Data extracts >>
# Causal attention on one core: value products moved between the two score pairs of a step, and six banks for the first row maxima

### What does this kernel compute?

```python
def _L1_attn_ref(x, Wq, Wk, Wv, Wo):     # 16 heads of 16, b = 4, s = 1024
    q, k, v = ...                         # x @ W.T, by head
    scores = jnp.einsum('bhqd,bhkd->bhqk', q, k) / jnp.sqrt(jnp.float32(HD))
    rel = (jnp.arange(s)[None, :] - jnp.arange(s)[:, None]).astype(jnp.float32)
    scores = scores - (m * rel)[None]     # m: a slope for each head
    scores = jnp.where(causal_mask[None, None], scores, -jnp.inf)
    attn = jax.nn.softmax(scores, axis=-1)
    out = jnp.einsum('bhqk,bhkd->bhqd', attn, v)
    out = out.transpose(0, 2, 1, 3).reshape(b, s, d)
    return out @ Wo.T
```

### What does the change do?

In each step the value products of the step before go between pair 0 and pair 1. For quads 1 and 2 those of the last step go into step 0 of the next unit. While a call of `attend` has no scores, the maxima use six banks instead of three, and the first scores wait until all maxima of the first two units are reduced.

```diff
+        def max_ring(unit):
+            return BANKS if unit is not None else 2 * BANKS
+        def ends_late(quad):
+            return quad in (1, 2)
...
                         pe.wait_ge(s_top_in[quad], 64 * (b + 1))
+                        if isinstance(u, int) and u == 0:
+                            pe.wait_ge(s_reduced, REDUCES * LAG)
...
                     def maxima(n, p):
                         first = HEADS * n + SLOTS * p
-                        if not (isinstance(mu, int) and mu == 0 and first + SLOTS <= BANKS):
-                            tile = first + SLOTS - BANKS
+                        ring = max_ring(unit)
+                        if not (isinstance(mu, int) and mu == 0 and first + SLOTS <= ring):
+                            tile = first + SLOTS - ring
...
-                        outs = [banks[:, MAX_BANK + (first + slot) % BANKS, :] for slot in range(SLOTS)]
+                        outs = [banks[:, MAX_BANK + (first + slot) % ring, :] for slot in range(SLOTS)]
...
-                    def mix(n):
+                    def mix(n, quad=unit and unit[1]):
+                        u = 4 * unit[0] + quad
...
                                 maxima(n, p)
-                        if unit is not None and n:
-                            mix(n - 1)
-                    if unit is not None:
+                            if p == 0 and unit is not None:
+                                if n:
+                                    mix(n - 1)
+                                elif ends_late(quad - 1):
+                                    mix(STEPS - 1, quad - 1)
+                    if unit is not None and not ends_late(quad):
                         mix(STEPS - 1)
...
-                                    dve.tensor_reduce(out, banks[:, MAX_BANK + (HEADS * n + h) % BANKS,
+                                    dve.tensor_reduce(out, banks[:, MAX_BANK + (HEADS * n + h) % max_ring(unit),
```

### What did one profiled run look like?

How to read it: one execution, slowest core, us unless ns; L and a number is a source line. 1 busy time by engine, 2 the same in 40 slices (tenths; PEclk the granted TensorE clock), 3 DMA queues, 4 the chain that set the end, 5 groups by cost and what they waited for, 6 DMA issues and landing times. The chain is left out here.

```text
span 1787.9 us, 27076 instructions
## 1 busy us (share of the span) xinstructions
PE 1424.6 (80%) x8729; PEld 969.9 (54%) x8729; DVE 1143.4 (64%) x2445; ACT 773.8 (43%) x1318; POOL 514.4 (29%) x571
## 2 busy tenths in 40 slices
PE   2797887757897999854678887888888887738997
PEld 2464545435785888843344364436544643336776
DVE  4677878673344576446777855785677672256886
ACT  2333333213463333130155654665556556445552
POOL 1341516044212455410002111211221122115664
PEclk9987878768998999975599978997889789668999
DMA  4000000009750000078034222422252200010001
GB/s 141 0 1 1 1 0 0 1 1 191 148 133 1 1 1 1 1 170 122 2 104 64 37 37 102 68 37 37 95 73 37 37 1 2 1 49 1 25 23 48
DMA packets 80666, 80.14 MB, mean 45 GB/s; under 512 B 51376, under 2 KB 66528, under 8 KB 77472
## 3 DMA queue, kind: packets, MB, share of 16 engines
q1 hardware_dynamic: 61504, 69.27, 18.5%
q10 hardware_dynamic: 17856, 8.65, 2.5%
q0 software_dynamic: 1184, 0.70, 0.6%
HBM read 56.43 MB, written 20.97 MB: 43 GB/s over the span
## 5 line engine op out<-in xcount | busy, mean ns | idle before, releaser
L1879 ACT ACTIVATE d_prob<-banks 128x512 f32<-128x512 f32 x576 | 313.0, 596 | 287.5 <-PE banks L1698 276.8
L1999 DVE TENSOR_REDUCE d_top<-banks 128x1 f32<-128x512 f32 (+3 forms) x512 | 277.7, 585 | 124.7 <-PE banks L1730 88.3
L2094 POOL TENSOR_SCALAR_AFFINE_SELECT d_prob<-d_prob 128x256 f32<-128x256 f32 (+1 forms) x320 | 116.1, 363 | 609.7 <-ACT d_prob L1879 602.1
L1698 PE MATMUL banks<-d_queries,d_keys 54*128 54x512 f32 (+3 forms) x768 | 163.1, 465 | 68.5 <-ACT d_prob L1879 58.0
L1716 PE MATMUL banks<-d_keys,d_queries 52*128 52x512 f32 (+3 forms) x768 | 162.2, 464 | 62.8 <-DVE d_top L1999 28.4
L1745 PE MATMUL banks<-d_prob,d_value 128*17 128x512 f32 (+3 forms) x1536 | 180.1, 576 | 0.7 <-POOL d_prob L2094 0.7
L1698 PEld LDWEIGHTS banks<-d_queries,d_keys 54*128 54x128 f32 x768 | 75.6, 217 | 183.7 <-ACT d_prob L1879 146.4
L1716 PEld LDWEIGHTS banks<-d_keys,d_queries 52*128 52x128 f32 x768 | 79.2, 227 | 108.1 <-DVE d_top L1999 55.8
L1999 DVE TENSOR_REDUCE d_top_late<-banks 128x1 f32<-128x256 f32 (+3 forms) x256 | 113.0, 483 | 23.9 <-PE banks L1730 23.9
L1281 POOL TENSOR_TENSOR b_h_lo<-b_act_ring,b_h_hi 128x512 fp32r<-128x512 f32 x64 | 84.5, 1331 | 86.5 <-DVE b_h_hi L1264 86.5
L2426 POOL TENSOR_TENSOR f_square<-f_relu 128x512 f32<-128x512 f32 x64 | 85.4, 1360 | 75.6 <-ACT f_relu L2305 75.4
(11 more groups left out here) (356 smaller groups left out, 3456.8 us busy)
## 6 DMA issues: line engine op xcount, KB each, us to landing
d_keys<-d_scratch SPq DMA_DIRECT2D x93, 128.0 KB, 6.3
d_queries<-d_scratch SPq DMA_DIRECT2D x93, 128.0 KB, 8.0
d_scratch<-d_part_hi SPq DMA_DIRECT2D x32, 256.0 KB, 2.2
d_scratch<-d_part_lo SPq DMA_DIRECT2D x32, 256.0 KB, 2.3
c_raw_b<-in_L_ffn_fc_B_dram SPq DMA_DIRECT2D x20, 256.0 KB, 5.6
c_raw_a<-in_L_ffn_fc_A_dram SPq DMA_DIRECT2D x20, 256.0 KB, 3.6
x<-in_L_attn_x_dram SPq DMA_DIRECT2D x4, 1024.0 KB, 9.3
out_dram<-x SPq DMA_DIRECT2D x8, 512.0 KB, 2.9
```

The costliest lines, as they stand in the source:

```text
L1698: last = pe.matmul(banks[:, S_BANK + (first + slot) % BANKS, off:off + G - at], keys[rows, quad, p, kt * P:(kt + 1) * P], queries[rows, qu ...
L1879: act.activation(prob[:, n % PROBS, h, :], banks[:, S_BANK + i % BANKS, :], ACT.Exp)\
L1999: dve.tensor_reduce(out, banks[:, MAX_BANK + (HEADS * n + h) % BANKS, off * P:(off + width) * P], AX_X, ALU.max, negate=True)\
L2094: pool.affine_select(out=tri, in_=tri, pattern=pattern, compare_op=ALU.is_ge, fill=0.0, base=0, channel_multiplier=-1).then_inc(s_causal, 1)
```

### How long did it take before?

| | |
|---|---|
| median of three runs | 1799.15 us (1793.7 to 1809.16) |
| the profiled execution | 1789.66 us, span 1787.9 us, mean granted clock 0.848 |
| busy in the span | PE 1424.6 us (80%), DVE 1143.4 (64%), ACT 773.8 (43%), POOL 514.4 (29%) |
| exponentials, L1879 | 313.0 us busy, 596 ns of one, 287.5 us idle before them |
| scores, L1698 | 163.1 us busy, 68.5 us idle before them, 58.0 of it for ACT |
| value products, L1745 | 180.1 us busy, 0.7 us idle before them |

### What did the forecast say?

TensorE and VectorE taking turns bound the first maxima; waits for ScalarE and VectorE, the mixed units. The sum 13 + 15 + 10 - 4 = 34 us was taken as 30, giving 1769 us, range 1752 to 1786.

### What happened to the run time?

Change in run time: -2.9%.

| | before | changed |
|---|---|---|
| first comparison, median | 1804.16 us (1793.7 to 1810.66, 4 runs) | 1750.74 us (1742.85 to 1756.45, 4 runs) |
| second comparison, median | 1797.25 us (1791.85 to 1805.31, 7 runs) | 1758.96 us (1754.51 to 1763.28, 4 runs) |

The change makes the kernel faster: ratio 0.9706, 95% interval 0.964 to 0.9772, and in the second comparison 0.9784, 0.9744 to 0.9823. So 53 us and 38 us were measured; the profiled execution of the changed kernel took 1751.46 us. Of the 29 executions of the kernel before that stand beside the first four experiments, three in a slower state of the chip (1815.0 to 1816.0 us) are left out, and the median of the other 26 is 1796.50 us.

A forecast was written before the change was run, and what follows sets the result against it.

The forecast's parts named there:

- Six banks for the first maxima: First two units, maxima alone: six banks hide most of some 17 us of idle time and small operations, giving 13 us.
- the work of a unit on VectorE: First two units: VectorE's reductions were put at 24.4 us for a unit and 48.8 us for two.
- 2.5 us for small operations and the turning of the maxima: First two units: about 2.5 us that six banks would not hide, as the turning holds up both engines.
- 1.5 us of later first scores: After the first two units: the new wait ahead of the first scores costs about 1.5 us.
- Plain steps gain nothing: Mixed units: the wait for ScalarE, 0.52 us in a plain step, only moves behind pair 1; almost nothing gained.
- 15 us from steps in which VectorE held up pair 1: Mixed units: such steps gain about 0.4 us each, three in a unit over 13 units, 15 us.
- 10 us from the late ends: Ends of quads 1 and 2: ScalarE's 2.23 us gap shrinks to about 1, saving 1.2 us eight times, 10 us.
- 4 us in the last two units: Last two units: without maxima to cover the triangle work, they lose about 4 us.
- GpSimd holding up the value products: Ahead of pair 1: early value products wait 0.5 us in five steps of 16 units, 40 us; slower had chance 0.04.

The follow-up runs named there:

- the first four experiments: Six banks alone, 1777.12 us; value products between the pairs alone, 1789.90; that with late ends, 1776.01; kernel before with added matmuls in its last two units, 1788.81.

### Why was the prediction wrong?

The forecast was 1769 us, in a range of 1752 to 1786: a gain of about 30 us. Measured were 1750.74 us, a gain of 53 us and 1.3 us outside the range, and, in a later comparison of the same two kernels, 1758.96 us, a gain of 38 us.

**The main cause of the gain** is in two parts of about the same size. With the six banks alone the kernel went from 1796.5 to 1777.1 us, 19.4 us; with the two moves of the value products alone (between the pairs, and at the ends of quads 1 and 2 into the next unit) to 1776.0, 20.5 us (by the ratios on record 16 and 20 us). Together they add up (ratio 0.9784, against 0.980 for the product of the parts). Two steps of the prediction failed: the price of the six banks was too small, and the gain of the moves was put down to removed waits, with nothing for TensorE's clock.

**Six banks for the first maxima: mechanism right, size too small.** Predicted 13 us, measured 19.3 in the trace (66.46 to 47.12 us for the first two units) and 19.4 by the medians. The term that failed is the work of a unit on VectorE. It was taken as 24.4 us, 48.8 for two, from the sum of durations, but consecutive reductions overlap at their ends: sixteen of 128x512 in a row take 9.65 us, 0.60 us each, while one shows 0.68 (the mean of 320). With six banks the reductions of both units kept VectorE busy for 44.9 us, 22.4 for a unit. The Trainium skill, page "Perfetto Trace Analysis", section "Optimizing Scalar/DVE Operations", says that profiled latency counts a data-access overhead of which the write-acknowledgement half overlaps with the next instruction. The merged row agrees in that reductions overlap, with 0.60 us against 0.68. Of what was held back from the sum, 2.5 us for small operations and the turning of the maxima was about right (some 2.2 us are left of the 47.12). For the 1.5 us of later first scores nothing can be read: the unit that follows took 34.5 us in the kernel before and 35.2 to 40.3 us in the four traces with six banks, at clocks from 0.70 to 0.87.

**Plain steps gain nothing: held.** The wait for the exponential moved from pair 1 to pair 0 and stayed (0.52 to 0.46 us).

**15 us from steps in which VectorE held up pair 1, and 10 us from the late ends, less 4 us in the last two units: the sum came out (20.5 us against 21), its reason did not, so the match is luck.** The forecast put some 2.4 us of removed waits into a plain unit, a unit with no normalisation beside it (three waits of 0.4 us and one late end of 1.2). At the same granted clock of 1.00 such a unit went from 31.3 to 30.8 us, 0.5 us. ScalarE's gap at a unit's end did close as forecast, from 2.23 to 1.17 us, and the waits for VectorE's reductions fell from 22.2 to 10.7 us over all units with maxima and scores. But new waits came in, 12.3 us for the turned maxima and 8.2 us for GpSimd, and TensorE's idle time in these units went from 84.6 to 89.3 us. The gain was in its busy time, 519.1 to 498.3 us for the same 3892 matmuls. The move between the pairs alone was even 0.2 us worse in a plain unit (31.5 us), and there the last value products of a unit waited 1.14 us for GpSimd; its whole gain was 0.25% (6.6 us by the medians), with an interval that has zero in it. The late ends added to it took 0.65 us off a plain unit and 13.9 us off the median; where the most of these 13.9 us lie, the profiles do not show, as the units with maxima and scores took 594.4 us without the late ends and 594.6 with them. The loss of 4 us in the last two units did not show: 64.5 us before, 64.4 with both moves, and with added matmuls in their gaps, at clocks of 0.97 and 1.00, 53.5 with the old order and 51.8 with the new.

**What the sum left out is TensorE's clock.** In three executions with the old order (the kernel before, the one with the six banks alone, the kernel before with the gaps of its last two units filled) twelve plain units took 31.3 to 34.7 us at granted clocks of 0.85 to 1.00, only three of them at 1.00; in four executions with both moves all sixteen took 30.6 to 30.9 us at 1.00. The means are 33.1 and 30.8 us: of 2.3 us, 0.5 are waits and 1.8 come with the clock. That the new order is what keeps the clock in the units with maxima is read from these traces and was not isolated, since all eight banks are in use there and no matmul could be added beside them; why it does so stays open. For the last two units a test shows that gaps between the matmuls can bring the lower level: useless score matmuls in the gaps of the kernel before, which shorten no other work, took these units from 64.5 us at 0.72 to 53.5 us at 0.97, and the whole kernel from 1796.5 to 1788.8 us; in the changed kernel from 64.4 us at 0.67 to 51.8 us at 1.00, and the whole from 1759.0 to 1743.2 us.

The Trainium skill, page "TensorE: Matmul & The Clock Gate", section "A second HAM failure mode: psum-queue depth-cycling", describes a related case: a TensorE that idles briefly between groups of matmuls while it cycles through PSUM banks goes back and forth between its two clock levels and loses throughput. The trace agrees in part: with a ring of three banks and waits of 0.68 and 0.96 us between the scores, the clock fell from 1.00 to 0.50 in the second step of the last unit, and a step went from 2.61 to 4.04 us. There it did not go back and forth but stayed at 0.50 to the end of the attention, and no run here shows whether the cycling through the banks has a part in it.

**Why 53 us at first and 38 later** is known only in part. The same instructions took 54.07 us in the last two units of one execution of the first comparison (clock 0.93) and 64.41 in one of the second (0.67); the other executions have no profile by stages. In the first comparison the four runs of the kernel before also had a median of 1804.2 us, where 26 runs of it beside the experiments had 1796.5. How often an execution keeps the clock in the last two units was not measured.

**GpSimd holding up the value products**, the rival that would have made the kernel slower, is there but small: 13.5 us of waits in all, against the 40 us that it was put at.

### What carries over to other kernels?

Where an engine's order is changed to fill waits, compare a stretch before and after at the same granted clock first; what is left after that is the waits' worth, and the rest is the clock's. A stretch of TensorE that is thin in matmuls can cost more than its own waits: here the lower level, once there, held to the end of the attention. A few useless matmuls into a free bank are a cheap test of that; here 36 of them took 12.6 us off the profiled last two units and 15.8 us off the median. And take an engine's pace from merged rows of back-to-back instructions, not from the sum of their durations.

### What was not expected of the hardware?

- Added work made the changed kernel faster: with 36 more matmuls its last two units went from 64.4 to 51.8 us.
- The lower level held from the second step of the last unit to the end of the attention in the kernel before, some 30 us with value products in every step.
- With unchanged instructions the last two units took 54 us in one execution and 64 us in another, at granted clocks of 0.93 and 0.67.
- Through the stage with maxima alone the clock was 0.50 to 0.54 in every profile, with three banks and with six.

...

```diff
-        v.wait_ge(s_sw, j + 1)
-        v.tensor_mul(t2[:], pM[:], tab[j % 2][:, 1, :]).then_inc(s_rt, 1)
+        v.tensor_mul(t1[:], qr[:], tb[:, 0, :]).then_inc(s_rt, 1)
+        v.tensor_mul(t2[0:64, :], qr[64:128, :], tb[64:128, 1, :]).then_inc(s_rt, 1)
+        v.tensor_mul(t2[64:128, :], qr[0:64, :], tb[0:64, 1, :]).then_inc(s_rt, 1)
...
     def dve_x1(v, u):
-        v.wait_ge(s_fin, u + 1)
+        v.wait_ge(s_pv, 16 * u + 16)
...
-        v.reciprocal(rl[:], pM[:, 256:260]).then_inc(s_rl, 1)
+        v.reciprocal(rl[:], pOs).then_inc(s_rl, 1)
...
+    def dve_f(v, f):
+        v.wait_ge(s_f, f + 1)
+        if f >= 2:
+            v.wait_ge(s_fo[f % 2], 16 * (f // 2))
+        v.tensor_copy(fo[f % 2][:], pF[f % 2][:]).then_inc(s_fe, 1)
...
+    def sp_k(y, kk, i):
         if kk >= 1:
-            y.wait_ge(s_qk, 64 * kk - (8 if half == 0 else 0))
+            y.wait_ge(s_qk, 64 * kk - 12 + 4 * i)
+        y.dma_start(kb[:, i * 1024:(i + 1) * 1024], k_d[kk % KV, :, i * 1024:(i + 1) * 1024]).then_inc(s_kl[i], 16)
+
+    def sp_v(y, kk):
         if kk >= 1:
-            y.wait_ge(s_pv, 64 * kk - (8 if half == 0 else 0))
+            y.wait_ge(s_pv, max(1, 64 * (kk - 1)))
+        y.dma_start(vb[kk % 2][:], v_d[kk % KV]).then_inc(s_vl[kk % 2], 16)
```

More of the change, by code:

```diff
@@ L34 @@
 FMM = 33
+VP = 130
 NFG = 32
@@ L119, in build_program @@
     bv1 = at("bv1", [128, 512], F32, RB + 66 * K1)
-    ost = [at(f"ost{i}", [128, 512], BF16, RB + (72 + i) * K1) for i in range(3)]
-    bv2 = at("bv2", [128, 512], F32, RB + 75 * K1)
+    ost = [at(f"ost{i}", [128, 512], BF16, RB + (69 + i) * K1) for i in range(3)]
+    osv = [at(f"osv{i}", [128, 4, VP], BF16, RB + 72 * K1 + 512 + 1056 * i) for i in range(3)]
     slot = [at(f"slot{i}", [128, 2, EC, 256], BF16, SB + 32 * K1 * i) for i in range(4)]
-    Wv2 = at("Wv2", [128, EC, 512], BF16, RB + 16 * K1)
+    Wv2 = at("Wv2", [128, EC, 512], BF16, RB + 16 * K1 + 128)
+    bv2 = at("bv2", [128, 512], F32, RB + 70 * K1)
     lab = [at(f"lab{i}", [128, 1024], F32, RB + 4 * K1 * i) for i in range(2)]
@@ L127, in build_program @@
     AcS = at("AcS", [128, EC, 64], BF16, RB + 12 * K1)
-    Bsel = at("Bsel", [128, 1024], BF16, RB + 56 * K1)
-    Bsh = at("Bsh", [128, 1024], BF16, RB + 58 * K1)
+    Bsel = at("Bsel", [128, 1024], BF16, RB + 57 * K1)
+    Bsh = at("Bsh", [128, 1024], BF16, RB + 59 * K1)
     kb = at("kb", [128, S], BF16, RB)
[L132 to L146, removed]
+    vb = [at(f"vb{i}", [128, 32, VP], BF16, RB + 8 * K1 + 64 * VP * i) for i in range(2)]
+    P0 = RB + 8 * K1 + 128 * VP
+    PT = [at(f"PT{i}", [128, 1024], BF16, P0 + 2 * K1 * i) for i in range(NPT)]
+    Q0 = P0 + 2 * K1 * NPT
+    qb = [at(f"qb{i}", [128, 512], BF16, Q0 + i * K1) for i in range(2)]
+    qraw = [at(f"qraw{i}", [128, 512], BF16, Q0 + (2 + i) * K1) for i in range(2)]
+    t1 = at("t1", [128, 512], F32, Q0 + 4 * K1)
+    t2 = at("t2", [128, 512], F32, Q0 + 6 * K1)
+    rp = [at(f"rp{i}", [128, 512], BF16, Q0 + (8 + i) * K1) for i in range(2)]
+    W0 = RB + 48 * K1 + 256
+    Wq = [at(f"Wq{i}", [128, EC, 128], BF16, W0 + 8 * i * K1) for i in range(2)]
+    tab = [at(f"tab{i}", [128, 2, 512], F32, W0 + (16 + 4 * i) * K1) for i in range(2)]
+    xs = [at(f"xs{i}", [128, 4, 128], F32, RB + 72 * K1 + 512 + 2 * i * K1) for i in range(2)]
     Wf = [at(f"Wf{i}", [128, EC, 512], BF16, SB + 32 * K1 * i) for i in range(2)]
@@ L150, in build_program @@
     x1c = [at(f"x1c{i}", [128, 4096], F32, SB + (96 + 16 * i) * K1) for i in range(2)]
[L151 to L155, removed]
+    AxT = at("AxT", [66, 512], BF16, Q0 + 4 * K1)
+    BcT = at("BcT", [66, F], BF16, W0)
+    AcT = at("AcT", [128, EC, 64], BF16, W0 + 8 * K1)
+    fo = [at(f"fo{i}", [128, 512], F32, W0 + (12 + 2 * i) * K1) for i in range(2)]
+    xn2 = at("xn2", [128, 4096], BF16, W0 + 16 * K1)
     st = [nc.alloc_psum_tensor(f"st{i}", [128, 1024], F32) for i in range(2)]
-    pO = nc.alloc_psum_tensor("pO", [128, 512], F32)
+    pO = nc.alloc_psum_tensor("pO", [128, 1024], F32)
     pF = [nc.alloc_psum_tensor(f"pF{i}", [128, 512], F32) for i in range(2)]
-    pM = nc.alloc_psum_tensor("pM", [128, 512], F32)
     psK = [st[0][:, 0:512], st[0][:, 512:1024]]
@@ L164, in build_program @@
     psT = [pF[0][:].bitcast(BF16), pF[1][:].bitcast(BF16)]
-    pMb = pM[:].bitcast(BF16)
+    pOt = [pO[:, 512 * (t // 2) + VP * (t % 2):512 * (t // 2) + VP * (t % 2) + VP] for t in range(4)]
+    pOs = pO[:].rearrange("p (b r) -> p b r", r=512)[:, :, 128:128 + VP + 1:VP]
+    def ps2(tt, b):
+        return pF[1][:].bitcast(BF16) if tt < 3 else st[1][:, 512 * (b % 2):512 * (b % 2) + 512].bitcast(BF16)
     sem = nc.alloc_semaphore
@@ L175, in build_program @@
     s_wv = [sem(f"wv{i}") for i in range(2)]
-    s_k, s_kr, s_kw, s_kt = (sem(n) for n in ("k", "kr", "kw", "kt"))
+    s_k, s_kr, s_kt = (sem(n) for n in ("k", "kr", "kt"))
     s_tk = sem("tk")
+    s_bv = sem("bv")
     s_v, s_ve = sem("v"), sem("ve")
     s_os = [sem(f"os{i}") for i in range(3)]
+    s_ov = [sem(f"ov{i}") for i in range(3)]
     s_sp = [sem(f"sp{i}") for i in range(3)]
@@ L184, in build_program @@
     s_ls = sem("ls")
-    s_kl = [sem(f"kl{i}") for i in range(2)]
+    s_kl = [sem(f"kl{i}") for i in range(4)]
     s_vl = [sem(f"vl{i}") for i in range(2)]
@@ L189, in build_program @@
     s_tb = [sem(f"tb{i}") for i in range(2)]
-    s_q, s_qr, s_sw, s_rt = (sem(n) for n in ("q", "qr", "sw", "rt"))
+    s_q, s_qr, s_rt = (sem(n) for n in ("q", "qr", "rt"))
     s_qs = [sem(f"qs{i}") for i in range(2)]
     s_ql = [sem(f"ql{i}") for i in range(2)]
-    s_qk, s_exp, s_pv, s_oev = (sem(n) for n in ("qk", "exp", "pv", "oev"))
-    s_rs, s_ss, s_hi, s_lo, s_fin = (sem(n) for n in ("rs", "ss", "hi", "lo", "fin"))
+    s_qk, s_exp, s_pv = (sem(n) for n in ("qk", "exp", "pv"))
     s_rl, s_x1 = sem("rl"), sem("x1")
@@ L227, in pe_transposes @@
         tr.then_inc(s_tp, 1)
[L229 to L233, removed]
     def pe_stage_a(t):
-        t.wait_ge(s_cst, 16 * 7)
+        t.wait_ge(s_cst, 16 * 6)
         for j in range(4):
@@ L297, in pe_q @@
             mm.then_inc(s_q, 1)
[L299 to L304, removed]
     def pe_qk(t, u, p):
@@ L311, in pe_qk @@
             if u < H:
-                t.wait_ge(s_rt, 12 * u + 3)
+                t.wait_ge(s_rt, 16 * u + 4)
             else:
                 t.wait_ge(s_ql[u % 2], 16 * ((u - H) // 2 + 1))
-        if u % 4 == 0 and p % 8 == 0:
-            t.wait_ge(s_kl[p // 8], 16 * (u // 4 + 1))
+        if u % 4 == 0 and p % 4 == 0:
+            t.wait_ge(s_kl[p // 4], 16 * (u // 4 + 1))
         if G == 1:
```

What you will do >>
Which lines of the data include the string "Bsel"? Copy each of them.

Result >>
-    Bsel = at("Bsel", [128, 1024], BF16, RB + 56 * K1)
+    Bsel = at("Bsel", [128, 1024], BF16, RB + 57 * K1)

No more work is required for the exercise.